Find every line in the records below that holds the word "instead", and copy each one.
--- GIVEN DATA Enclosed Below ---
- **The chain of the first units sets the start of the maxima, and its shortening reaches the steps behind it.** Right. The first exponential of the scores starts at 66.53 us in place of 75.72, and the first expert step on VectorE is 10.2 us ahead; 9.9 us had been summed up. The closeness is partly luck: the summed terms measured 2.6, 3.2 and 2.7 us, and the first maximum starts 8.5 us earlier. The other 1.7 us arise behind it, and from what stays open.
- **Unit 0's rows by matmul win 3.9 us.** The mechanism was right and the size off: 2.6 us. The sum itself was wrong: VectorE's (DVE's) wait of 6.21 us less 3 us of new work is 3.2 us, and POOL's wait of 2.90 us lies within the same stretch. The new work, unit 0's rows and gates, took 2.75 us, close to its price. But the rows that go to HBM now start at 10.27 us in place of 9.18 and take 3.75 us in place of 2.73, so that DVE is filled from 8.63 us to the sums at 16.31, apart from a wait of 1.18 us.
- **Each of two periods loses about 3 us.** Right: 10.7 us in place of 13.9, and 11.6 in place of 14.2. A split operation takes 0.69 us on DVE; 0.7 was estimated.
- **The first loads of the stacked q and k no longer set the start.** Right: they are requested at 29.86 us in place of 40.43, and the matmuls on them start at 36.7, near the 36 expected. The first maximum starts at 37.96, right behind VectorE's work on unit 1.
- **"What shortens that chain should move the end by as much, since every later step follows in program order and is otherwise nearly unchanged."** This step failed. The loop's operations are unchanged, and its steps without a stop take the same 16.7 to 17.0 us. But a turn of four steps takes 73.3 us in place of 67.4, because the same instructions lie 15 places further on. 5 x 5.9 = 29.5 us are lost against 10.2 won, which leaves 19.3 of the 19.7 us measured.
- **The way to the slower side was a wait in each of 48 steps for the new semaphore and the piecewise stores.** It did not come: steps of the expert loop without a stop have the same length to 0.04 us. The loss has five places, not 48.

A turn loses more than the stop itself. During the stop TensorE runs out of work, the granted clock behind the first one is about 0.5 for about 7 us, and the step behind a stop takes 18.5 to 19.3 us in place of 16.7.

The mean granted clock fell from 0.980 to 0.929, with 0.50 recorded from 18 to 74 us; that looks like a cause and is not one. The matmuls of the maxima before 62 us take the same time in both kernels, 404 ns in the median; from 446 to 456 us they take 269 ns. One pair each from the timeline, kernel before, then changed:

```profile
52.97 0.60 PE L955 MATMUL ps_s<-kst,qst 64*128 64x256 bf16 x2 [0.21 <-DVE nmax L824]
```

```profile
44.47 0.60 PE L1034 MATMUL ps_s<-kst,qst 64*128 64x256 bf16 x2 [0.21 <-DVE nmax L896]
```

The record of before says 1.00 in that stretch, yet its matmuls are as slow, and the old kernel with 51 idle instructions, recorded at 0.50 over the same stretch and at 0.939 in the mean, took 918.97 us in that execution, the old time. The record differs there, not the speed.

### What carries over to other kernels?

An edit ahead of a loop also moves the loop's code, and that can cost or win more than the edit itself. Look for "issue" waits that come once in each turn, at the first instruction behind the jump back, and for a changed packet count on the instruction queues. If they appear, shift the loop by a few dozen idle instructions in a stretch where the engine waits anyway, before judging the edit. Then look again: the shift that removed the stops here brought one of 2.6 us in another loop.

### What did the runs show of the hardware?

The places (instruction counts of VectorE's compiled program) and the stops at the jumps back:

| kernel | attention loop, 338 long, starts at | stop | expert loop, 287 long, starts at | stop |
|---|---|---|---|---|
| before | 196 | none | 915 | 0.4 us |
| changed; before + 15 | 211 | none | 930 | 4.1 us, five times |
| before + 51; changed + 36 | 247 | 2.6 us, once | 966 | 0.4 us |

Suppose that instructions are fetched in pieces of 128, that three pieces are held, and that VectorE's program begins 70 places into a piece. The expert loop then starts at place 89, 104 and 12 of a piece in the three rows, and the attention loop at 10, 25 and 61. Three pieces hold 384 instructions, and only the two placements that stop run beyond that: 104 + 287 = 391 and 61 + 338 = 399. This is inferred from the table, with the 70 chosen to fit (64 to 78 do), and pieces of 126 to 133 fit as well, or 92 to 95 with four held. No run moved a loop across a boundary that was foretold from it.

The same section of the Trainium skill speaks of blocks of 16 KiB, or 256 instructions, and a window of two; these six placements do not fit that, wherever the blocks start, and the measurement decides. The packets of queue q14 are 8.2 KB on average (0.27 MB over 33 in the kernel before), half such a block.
--- End of Enclosed GIVEN DATA ---
--- GIVEN DATA Enclosed Below ---
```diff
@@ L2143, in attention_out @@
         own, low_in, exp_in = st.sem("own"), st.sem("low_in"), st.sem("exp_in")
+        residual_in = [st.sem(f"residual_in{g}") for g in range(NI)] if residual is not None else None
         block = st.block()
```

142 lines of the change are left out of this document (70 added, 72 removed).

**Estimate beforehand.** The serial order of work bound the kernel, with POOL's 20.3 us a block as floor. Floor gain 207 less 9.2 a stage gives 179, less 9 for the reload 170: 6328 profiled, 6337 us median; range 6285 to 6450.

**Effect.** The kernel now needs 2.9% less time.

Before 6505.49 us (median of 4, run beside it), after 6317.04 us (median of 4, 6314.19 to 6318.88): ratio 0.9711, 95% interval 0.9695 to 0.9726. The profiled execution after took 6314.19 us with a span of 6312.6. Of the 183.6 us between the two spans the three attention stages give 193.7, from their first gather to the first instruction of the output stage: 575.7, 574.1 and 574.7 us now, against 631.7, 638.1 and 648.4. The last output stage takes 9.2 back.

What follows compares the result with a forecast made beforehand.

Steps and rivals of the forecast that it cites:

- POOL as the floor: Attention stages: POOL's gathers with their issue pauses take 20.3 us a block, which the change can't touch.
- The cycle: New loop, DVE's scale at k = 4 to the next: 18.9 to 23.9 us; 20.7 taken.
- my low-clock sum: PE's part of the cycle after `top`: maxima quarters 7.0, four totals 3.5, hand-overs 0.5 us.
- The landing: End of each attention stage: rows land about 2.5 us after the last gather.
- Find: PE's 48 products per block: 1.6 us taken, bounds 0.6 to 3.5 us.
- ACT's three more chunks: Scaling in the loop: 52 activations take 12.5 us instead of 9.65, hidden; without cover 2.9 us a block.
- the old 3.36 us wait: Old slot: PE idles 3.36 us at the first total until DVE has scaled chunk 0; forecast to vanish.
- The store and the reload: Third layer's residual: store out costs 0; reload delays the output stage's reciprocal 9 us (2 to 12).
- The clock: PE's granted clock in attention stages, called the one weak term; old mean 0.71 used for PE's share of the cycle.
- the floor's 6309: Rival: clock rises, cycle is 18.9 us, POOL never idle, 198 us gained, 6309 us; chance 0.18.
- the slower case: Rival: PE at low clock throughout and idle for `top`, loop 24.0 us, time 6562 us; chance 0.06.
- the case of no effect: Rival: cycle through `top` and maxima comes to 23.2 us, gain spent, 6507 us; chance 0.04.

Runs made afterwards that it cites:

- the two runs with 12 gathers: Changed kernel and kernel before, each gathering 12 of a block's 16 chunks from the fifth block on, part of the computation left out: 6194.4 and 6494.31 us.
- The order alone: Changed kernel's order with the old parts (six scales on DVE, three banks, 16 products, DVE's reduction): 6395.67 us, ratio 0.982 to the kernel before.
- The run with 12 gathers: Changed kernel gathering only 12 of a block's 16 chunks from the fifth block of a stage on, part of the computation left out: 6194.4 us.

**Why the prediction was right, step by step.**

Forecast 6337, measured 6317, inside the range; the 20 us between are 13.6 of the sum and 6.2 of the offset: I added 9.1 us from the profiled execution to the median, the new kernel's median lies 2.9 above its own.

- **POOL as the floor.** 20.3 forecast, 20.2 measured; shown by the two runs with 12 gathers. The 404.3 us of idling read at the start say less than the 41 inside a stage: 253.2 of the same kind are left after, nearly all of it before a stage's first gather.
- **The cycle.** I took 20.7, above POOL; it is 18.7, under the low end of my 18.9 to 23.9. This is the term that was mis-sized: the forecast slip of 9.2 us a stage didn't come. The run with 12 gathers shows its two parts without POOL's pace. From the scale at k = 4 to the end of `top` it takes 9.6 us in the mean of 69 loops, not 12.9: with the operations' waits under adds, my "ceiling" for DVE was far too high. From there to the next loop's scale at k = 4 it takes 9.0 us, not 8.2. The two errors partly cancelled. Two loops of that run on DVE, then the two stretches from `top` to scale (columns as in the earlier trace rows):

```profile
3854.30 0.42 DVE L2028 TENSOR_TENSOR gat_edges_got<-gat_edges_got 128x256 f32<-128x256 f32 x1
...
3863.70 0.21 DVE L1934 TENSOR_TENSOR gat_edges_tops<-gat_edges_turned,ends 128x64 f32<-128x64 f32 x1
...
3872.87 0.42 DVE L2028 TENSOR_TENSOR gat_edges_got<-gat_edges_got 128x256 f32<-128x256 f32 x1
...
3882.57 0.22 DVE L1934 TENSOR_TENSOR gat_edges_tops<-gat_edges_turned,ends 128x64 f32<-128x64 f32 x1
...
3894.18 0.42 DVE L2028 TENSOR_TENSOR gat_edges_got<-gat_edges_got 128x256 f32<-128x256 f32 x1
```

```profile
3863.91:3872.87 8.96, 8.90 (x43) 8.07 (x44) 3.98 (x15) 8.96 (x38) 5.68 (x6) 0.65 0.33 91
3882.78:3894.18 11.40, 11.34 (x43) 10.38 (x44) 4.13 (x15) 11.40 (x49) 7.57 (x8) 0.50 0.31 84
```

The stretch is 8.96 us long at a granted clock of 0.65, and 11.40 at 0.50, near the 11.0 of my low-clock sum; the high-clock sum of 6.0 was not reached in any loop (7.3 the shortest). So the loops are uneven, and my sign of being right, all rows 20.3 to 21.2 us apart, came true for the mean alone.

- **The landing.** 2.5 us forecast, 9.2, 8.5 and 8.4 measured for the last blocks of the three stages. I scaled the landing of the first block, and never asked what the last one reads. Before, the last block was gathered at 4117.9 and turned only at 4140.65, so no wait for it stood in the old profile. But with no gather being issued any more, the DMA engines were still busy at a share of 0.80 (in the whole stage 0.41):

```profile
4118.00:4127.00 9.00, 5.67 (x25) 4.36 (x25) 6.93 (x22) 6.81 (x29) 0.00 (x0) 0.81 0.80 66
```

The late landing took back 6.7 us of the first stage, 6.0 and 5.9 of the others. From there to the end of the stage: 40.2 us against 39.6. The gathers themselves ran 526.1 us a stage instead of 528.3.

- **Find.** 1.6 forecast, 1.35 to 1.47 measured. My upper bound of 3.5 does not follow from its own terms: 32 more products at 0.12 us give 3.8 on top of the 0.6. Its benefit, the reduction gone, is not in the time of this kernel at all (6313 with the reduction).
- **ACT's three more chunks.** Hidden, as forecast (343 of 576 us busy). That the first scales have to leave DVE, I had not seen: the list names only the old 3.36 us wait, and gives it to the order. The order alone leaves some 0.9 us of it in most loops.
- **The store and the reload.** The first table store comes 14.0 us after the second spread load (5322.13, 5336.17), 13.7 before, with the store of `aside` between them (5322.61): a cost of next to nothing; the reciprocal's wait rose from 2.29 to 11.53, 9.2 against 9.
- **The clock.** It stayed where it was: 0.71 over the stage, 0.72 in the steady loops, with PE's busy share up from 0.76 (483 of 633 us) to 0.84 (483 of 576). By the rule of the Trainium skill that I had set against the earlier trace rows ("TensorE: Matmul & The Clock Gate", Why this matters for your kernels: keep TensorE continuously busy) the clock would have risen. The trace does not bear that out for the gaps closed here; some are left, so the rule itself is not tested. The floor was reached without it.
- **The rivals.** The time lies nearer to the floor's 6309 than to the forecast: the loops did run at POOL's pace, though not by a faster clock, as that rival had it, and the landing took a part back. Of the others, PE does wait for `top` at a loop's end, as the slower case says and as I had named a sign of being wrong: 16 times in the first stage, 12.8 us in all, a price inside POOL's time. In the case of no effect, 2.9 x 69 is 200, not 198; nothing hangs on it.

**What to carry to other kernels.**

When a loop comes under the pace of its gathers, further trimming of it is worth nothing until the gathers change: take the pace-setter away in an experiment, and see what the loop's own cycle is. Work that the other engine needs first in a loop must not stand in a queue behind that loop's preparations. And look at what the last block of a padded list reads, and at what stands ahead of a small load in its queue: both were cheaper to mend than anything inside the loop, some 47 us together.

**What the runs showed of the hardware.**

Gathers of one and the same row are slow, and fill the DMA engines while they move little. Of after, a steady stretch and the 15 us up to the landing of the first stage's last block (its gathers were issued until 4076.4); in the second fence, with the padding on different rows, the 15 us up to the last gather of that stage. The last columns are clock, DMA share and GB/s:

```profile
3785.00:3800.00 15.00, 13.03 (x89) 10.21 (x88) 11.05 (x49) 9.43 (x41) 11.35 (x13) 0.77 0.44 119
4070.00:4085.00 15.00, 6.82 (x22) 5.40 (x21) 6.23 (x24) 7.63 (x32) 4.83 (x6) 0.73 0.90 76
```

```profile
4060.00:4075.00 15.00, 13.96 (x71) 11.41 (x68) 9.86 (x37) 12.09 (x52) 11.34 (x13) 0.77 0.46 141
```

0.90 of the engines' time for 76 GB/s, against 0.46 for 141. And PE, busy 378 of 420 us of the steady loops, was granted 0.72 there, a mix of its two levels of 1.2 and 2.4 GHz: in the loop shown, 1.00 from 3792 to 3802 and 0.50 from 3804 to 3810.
--- End of Enclosed GIVEN DATA ---
▶ [FINAL ANSWER]:
- ACT's three more chunks: Scaling in the loop: 52 activations take 12.5 us instead of 9.65, hidden; without cover 2.9 us a block.
The late landing took back 6.7 us of the first stage, 6.0 and 5.9 of the others. From there to the end of the stage: 40.2 us against 39.6. The gathers themselves ran 526.1 us a stage instead of 528.3.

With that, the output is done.